Драка, как драка, ничего особенного. Толпа на толпу, пьяные и те, и другие. В пылу борьбы Сереге под руку попалась опустошенная к тому времени бутылка. Недолго думая, он опустил ее на голову одному из противников.
…Совсем рядом вдруг раздалась переливчатая трель милицейского свистка и обе теплые компании со сбитыми кулаками и окровавленными физиономиями под белы рученьки были препровождены в отделение.
Был конец месяца, а у милиции существует свой план на раскрытие преступлений. А тут, как на тарелочке с голубой каемочкой — нате вам и преступление, и готовых преступников. Некоторым повезло — на момент преступления не исполнилось восемнадцати. Сереге же восемнадцать стукнуло четырнадцатого июня, а День Молодежи пришелся на двадцать седьмое…
Для Голиков настали черные дни. Сыночек-любимец сидит в городской тюрьме в ожидании суда. Из института поперли, не дожидаясь вердикта "Виновен". Все лето Голики искали пути, какими можно было бы вызволить великовозрастное дитя под подписку о невыезде. На решение проблемы ушло два с половиной месяца и море денег, но в начале сентября Сергей был дома.
Тюрьма Сереге не понравилась. Пару раз ему удалось передать оттуда письма. О, какие это были письма! Кричал, рвал родительские сердца словами: "Меня посадили с убийцами! Рядом со мной двадцать четыре часа в сутки находятся люди, лишившие жизни ближнего своего. Вытащите меня отсюда!" И еще один перл запомнила Таня из этих писем: "Ян, прости меня! Я всю жизнь называл тебя уродом, но этим уродом оказался я сам".
Пару недель по возвращении в родные пенаты Сергей вел себя тихо. Но надолго его не хватило. И вскоре Таня вновь услышала в свой адрес его излюбленную фразу:
— В семье не без урода…
— И этот урод — ты, — парировала Таня. — Это твои же слова, между прочим.
Сергей мерзко усмехнулся:
— Я писал их в минуту слабости.
В ноябре состоялся суд.
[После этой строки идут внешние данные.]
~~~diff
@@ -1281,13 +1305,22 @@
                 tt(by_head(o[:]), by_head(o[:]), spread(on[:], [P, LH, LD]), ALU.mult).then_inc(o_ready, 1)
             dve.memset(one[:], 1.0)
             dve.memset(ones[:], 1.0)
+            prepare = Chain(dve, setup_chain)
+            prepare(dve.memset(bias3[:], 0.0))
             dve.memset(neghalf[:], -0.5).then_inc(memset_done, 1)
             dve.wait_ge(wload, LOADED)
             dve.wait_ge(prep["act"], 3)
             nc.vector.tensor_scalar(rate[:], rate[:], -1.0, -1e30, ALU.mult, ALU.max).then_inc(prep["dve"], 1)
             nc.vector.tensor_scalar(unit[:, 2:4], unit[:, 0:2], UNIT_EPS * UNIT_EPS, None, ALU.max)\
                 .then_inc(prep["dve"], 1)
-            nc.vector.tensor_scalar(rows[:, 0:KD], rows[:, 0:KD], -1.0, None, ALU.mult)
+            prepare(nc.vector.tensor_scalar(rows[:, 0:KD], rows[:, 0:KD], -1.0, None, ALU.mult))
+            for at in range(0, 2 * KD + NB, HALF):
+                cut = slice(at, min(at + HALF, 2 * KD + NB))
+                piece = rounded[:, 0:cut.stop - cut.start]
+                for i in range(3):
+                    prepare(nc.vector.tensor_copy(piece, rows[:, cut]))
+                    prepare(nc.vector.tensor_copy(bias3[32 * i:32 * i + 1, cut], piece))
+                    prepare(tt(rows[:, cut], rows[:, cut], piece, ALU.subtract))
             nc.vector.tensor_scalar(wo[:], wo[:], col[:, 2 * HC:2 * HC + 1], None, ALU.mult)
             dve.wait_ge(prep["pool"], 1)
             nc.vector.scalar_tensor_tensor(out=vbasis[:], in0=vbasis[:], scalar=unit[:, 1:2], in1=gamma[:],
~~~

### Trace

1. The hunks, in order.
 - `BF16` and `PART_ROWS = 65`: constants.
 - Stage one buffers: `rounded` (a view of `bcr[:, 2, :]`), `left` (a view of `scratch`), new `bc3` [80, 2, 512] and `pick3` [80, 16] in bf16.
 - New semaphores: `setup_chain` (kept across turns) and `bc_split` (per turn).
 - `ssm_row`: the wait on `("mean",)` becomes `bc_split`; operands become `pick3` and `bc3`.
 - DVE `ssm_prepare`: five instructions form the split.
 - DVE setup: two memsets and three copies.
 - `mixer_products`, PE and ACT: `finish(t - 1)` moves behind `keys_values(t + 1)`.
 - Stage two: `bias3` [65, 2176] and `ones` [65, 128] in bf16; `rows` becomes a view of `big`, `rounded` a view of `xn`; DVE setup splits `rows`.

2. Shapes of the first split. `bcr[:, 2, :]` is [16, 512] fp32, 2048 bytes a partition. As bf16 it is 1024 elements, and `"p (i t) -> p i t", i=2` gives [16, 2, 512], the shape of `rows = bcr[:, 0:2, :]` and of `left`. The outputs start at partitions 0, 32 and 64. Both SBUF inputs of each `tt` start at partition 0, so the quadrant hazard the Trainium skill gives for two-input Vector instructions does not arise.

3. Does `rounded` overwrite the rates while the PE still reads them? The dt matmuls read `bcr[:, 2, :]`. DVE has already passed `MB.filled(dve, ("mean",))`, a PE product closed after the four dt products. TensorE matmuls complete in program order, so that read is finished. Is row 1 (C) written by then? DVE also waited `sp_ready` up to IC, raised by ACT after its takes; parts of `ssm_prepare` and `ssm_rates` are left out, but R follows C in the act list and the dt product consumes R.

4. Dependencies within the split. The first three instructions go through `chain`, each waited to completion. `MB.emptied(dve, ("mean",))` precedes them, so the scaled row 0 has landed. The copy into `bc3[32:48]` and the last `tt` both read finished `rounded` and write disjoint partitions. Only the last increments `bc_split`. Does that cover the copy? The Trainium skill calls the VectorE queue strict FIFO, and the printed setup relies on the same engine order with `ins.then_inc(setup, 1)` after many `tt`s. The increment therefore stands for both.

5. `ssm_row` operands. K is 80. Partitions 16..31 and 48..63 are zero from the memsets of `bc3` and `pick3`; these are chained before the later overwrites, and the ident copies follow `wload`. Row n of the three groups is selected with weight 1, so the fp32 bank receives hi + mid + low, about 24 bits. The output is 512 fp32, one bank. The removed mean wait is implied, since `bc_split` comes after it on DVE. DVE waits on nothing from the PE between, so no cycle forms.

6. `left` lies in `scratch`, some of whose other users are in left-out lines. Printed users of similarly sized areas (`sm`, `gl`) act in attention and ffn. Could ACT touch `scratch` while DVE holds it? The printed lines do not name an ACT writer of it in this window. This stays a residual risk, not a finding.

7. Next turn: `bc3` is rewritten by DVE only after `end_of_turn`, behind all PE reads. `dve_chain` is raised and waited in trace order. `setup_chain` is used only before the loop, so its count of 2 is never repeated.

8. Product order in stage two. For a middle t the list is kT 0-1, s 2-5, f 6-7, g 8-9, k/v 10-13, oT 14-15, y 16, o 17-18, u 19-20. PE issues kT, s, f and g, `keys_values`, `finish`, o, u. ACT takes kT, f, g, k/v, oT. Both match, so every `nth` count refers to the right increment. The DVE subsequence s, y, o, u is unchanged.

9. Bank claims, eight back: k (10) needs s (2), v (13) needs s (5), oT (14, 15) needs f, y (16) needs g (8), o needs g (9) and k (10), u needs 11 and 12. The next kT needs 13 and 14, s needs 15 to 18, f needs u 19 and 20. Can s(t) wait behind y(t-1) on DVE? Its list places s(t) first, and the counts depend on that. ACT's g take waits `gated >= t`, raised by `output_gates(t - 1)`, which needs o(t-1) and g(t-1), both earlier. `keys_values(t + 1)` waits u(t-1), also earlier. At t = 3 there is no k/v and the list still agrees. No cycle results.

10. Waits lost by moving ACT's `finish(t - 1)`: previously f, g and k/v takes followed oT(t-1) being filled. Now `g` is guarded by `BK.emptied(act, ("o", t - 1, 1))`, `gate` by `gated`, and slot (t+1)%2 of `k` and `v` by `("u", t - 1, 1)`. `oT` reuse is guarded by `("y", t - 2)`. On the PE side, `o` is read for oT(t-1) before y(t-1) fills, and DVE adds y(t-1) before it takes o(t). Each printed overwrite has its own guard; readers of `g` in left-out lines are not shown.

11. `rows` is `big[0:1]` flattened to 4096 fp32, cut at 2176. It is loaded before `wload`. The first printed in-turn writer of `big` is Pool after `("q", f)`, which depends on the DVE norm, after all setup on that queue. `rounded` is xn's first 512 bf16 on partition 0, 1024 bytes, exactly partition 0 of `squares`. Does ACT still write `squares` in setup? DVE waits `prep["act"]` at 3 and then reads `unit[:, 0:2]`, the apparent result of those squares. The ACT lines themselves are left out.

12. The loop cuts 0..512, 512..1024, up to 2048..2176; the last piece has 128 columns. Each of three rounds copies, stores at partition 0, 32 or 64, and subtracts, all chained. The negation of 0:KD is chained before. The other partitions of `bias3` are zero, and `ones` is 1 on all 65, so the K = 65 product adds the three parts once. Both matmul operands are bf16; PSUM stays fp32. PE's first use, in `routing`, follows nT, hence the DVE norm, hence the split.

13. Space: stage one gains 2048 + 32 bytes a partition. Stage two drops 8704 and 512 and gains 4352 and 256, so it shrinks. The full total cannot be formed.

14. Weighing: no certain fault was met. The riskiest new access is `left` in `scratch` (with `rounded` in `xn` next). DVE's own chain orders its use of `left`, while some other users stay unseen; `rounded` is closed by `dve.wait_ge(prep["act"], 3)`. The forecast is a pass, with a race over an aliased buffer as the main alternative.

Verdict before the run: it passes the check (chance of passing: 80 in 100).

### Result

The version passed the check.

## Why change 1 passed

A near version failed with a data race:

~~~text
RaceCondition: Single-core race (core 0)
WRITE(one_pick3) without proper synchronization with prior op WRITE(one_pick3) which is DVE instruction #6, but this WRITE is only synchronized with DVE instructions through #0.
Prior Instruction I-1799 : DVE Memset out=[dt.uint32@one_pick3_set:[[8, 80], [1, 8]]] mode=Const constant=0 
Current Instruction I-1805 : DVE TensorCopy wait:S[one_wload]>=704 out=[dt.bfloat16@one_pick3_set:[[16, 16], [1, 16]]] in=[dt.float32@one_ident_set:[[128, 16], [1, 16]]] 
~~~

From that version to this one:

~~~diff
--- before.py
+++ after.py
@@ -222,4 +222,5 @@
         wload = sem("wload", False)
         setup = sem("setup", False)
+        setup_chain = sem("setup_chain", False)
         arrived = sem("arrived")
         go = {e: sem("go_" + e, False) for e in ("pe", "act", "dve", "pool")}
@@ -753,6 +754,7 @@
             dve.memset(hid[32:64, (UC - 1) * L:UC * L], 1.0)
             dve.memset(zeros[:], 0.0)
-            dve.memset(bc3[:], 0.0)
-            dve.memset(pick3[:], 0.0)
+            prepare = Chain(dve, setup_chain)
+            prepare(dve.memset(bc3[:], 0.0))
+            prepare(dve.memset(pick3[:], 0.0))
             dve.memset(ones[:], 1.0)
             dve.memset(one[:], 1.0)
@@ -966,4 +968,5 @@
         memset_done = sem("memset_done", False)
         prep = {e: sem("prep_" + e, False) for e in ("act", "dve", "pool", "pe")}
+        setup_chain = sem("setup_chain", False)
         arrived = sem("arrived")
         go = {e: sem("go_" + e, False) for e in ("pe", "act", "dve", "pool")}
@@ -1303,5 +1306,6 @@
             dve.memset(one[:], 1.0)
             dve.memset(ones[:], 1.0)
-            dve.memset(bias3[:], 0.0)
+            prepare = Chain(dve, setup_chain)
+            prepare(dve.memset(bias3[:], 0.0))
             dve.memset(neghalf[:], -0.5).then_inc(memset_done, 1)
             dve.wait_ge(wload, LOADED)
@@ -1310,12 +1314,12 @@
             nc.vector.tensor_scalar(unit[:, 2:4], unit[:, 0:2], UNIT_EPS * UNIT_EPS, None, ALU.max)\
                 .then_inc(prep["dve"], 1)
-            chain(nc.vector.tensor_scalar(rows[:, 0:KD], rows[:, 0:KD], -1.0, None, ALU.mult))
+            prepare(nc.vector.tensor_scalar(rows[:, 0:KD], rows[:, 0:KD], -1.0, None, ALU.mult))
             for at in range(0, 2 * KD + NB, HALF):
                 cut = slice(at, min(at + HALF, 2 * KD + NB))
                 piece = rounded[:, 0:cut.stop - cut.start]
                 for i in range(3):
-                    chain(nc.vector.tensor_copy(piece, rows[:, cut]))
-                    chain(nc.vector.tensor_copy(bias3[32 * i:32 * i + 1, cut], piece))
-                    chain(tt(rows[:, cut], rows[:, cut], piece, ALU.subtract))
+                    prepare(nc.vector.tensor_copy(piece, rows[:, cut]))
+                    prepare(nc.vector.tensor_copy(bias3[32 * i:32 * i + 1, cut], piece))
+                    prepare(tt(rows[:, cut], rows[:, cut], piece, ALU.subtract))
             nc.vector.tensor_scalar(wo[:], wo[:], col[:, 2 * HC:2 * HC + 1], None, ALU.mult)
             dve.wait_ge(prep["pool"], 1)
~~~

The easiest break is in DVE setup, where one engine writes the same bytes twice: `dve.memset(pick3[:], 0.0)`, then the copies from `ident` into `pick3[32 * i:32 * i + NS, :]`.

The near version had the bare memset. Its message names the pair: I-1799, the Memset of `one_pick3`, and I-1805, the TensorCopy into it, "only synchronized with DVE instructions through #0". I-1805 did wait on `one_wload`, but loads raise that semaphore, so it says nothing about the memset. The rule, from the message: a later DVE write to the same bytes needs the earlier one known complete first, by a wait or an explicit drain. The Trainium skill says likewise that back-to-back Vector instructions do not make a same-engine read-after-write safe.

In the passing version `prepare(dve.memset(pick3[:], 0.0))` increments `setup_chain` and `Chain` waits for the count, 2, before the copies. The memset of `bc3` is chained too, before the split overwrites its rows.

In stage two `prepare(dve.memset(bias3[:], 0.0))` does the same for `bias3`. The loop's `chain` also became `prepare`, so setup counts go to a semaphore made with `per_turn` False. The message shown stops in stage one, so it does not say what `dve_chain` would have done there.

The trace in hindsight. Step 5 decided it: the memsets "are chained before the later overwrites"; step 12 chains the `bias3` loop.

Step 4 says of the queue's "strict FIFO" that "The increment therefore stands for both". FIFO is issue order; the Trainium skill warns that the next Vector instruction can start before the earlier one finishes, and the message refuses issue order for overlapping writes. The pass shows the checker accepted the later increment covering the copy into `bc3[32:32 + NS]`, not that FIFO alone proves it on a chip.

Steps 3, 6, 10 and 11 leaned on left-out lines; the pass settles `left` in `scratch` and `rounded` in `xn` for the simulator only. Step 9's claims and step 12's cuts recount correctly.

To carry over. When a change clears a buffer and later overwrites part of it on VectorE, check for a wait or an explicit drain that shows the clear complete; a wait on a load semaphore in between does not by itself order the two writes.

Благодаря немалым финансовым вливаниям приговор Голик Сергею Владимировичу прозвучал не настолько сурово, как мог бы: два с половиной года работ на стройках народного хозяйства, или попросту "химии".
***
Вовку не особенно взволновала судьба Сереги. А чему удивляться — все к тому шло. Подобный образ жизни рано или поздно должен был привести его к подобному финалу. Что ж, он получил то, к чему стремился. А за что Вовка получил свой срок, свои два с половиной года?! Ведь теперь он был лишен возможности хоть изредка звонить или приходить в гости к Голикам. Не мог же он позвонить и пригласить к телефону Таню! Ведь Голики-старшие прекрасно знали его голос и сразу обо всем догадались бы. А это почему-то казалось Вове ужасно стыдным.
И долгих два с половиной года Дрибница был лишен возможности видеться с Таней хоть изредка. Ему осталась только надежда, что летом Голики опять привезут в его родную Нахаловку замечательную девочку Таню. И до самого лета он ждал, надеялся и верил. Лелеял свою мечту вновь увидеть возлюбленную.
А летом пришло разочарование: оказывается, Голики взяли дачный участок и теперь усиленно его осваивают. У них больше нет ни времени, ни необходимости приезжать в такую далекую Нахаловку…
С трудом пережив лето, к началу учебного года Вова вернулся в город. Еще в Нахаловке он дал себе слово, что непременно подойдет к Тане и пригласит ее в кино. И первого сентября, сбежав с двух лекций, Вовка пришел к Таниной школе.
Тупо стоять под школой не хотелось и он стал прогуливаться неподалеку туда-обратно. Так даже еще лучше. Он как будто случайно столкнется с ней, остановится поболтать, а потом позовет в кино.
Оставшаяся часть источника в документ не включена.